The problem solved!!! Thank you.

However, when I run the notebook attack_defense_imagenet, I got following error:

[image: image.png]

On Wed, Jul 10, 2019 at 5:04 AM Beat Buesser notifications@github.com wrote:

I think the torch version should not be a problem here.

Which version of Python are you using? Could you please show the output of ls -lh ~/.art/data/?

— You are receiving this because you were mentioned. Reply to this email directly, view it on GitHub https://github.com/IBM/adversarial-robustness-toolbox/issues/109?email_source=notifications&email_token=AJL4ETY77GGIQQLW4HASNTLP6WQZHA5CNFSM4H65RED2YY3PNVWWK3TUL52HS4DFVREXG43VMVBW63LNMVXHJKTDN5WW2ZLOORPWSZGODZS2IOA#issuecomment-509977656, or mute the thread https://github.com/notifications/unsubscribe-auth/AJL4ET2L4FK56TSK33UJJ3LP6WQZHANCNFSM4H65REDQ .

beat-buesser commented 5 years ago

How did you solve it?

beat-buesser commented 5 years ago

I cannot see the image in you previous message.
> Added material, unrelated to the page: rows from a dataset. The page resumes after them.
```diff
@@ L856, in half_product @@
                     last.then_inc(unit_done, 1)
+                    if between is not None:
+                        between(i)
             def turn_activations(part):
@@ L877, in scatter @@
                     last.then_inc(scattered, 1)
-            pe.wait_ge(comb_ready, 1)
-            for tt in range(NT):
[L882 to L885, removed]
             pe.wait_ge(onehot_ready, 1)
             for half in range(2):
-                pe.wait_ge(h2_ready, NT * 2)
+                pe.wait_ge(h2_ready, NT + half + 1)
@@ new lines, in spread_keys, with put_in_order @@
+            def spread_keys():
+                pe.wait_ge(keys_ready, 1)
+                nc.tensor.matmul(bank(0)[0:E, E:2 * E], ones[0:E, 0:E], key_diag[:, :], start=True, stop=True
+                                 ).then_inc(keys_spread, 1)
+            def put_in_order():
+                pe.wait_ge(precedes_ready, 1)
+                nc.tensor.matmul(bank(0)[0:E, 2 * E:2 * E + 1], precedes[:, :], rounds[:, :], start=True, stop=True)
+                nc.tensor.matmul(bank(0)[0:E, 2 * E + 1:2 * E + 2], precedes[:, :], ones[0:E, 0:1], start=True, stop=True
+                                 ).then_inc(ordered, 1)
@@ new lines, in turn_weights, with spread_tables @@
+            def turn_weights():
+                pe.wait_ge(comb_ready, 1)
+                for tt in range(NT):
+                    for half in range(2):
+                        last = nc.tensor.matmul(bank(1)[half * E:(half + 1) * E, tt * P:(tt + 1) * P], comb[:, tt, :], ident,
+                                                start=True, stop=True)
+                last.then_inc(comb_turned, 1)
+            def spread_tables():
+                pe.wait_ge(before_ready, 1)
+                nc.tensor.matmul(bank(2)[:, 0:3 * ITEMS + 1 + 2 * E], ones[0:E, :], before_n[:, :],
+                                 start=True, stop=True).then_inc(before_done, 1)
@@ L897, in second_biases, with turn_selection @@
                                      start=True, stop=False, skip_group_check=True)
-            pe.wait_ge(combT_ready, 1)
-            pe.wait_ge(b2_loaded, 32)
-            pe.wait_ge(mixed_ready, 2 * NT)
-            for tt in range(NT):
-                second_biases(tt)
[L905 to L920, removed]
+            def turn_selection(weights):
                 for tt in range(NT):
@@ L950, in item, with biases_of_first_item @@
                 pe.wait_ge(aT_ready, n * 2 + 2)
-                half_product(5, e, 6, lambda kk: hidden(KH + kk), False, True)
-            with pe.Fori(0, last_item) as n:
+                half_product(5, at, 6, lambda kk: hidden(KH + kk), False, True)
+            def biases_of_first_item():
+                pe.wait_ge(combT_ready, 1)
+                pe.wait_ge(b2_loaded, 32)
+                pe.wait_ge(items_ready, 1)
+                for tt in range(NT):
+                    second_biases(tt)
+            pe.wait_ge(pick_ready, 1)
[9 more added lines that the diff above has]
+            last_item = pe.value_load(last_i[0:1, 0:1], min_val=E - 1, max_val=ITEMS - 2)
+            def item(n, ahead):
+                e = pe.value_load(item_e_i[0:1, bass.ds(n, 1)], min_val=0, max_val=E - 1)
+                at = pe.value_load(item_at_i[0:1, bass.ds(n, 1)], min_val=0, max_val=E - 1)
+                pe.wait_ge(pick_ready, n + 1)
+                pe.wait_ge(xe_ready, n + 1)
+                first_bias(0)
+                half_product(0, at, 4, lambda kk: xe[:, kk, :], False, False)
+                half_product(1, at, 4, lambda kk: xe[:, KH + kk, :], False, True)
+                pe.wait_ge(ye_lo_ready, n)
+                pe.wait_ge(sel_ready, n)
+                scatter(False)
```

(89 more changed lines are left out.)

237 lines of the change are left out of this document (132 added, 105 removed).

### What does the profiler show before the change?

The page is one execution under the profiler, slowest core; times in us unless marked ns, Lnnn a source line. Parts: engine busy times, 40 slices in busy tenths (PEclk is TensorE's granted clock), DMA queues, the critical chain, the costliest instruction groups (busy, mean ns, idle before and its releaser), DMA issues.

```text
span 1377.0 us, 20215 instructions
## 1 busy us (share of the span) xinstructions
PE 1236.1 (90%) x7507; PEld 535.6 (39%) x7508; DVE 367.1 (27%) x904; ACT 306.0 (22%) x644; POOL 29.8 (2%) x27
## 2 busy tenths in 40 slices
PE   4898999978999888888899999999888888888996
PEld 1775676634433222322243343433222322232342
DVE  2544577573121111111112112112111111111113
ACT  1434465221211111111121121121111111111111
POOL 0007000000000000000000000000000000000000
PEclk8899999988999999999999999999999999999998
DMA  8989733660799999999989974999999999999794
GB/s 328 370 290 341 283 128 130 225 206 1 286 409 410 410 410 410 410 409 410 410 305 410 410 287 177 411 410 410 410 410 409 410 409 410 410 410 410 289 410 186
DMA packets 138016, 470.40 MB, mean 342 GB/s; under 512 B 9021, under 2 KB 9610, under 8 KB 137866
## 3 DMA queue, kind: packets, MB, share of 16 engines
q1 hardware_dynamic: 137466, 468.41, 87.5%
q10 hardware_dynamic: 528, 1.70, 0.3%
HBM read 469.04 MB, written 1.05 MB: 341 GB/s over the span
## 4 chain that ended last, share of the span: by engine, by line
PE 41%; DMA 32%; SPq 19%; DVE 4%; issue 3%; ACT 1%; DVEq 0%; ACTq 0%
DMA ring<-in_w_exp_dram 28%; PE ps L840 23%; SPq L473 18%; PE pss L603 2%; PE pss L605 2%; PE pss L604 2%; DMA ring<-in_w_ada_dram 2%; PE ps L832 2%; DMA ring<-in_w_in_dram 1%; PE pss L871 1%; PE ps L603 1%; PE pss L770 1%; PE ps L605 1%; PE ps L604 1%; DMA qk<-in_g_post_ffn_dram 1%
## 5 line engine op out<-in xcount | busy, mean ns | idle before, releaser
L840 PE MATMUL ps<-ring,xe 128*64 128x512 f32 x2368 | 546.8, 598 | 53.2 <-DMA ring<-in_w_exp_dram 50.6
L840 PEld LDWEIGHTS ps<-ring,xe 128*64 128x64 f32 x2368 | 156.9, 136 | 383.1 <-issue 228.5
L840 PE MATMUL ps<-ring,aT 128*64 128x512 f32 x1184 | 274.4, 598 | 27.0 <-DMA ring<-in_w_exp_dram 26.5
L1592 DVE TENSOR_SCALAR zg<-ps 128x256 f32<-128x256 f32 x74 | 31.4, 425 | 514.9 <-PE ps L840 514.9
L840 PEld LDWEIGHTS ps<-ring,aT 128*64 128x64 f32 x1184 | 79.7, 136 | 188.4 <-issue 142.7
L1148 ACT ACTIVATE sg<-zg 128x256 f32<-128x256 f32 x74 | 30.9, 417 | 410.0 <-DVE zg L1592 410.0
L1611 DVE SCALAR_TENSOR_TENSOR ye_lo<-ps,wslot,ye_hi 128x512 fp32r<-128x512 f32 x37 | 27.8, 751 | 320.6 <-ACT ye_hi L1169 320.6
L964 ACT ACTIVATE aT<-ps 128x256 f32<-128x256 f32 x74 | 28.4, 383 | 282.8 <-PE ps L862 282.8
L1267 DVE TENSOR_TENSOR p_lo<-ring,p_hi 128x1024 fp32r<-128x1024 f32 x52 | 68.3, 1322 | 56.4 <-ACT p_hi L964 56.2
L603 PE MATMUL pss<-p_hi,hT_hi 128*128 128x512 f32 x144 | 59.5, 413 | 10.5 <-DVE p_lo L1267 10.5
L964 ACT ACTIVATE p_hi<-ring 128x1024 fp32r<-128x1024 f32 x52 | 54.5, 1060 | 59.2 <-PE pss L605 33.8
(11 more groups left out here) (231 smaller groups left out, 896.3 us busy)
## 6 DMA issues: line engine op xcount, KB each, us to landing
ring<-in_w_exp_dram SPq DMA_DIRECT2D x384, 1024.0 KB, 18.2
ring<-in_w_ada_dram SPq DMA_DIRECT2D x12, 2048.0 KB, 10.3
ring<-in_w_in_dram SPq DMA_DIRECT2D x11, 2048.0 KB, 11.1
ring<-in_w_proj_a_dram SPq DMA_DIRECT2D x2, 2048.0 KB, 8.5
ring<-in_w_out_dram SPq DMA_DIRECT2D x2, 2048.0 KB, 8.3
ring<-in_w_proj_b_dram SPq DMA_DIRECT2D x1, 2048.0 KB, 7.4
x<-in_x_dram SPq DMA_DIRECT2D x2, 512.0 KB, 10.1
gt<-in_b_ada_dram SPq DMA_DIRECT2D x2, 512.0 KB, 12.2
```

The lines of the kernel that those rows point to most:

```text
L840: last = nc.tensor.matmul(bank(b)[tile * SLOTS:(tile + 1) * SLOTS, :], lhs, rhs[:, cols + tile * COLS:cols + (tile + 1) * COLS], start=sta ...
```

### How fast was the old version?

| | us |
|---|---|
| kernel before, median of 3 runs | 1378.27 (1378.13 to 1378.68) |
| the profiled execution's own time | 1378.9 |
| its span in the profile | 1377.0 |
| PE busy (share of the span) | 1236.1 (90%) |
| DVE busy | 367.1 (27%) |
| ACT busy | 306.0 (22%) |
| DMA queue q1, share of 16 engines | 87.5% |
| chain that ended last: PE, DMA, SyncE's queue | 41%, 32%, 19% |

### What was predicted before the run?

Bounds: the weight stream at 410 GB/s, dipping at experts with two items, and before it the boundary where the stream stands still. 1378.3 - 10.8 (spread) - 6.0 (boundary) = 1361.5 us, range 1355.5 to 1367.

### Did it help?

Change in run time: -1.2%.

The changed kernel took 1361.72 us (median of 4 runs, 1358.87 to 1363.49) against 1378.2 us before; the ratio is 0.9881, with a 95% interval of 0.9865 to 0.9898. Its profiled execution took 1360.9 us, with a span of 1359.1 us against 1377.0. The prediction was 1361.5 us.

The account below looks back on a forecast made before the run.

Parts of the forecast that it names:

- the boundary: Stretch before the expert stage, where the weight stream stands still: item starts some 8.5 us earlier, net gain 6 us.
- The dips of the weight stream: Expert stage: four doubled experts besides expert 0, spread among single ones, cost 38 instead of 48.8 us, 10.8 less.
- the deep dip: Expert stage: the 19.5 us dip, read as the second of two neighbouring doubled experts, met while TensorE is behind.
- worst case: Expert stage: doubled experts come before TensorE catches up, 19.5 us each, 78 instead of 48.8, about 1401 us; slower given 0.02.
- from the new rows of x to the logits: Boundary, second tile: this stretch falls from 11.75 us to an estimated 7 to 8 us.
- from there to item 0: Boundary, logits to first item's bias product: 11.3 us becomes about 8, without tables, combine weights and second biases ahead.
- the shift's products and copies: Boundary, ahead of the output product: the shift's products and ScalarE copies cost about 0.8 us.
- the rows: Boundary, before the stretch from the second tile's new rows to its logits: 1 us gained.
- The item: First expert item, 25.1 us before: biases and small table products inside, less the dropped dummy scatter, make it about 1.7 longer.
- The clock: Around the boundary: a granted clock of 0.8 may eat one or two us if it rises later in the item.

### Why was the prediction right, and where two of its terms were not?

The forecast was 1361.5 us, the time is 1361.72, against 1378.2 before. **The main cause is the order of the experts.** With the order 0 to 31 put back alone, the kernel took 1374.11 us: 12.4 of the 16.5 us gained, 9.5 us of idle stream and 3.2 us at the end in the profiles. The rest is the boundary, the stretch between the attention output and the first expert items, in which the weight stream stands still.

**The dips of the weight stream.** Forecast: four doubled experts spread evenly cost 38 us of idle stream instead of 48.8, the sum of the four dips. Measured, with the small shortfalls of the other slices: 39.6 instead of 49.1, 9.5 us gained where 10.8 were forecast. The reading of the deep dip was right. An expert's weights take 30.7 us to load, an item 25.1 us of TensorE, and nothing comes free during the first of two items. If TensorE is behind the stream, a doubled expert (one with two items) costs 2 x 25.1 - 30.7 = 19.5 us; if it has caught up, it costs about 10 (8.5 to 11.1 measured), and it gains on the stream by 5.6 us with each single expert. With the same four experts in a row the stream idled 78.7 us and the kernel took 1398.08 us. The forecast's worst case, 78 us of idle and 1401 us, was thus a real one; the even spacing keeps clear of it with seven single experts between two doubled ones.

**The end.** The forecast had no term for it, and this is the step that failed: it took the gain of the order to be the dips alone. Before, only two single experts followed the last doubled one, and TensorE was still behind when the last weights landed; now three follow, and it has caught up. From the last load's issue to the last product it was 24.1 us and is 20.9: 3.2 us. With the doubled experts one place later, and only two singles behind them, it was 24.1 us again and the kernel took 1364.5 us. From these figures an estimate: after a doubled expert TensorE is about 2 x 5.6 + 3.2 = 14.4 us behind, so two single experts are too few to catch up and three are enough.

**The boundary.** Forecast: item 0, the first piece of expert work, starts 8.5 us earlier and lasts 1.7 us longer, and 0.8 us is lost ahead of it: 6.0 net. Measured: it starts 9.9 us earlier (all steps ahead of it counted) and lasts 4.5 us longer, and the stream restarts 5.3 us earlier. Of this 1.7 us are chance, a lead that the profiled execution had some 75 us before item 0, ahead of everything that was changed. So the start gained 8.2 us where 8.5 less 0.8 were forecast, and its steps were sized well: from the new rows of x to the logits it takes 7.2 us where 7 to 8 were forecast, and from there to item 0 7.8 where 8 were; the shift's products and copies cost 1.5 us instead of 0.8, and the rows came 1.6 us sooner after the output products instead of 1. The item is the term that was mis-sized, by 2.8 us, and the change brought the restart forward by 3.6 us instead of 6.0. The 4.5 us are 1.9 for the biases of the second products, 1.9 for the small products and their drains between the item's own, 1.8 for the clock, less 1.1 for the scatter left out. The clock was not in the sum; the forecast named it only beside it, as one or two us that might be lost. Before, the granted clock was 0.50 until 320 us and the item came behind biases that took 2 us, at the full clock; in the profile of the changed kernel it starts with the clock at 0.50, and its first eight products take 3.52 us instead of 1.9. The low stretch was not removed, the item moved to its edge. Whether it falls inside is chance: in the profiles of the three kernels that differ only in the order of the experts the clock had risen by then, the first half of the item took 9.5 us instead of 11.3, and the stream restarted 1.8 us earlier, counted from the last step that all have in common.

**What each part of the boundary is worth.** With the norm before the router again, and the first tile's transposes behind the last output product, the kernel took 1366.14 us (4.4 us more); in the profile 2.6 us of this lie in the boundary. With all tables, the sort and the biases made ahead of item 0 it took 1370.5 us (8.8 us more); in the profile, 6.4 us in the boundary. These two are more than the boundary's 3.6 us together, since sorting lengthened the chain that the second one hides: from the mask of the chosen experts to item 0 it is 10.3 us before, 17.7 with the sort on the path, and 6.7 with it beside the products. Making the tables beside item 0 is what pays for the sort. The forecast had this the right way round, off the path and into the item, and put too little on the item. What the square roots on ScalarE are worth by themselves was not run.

Could you please upload the image or its message again?

jinglin80 commented 5 years ago

I delete the old version, reinstall dev version, and clear ~.art/data.

On Wed, Jul 10, 2019 at 11:45 AM Beat Buesser notifications@github.com wrote:

How did you solve it?

— You are receiving this because you were mentioned. Reply to this email directly, view it on GitHub https://github.com/IBM/adversarial-robustness-toolbox/issues/109?email_source=notifications&email_token=AJL4ET6HLCDLQAYX4MBOSADP6X7YJA5CNFSM4H65RED2YY3PNVWWK3TUL52HS4DFVREXG43VMVBW63LNMVXHJKTDN5WW2ZLOORPWSZGODZT4LSI#issuecomment-510117321, or mute the thread https://github.com/notifications/unsubscribe-auth/AJL4ETZLR7PNF76RUGBVWCLP6X7YJANCNFSM4H65REDQ .

jinglin80 commented 5 years ago

Here you goes.

The code (from attack_defense_imagenet notebook) I run: from os.path import join, abspath, expanduser

Get Imagenet labels

path = expanduser('~/git/nemesis') with open(join(path, "imagenet/labels.txt"), "r") as f_input: class_names = eval(f_input.read())

Get some data

image_file = join(path,'test_api/clean100/n04479046_2998224x224.jpg') image = image.load_img(image_file, target_size=(224, 224)) img = image.img_toarray(image) plt.imshow(img / 255) img = img[None, ...]

Predict for clean image

pred = classifier.predict(img) label = np.argmax(pred, axis=1)[0] confidence = pred[:,label][0] print('Prediction:', class_names[label], '- confidence {0:.2f}'.format(confidence))

The error message I got:

FileNotFoundError Traceback (most recent call last)

in 3 # Get Imagenet labels 4 path = expanduser('~/git/nemesis') ----> 5 with open(join(path, "imagenet/labels.txt"), "r") as f_input: 6 class_names = eval(f_input.read()) 7 FileNotFoundError: [Errno 2] No such file or directory: '/Users/jinglin/git/nemesis/imagenet/labels.txt'
beat-buesser commented 5 years ago

Thank you! This is indeed an error. It looks like the file with the imagenet class names got lost.

I'll rename this issue accordingly and try to fix it soon.

beat-buesser commented 5 years ago

@jinglin80 I have fixed the notebook on branch development_issue_109. If you have time, please let me know if it works for you.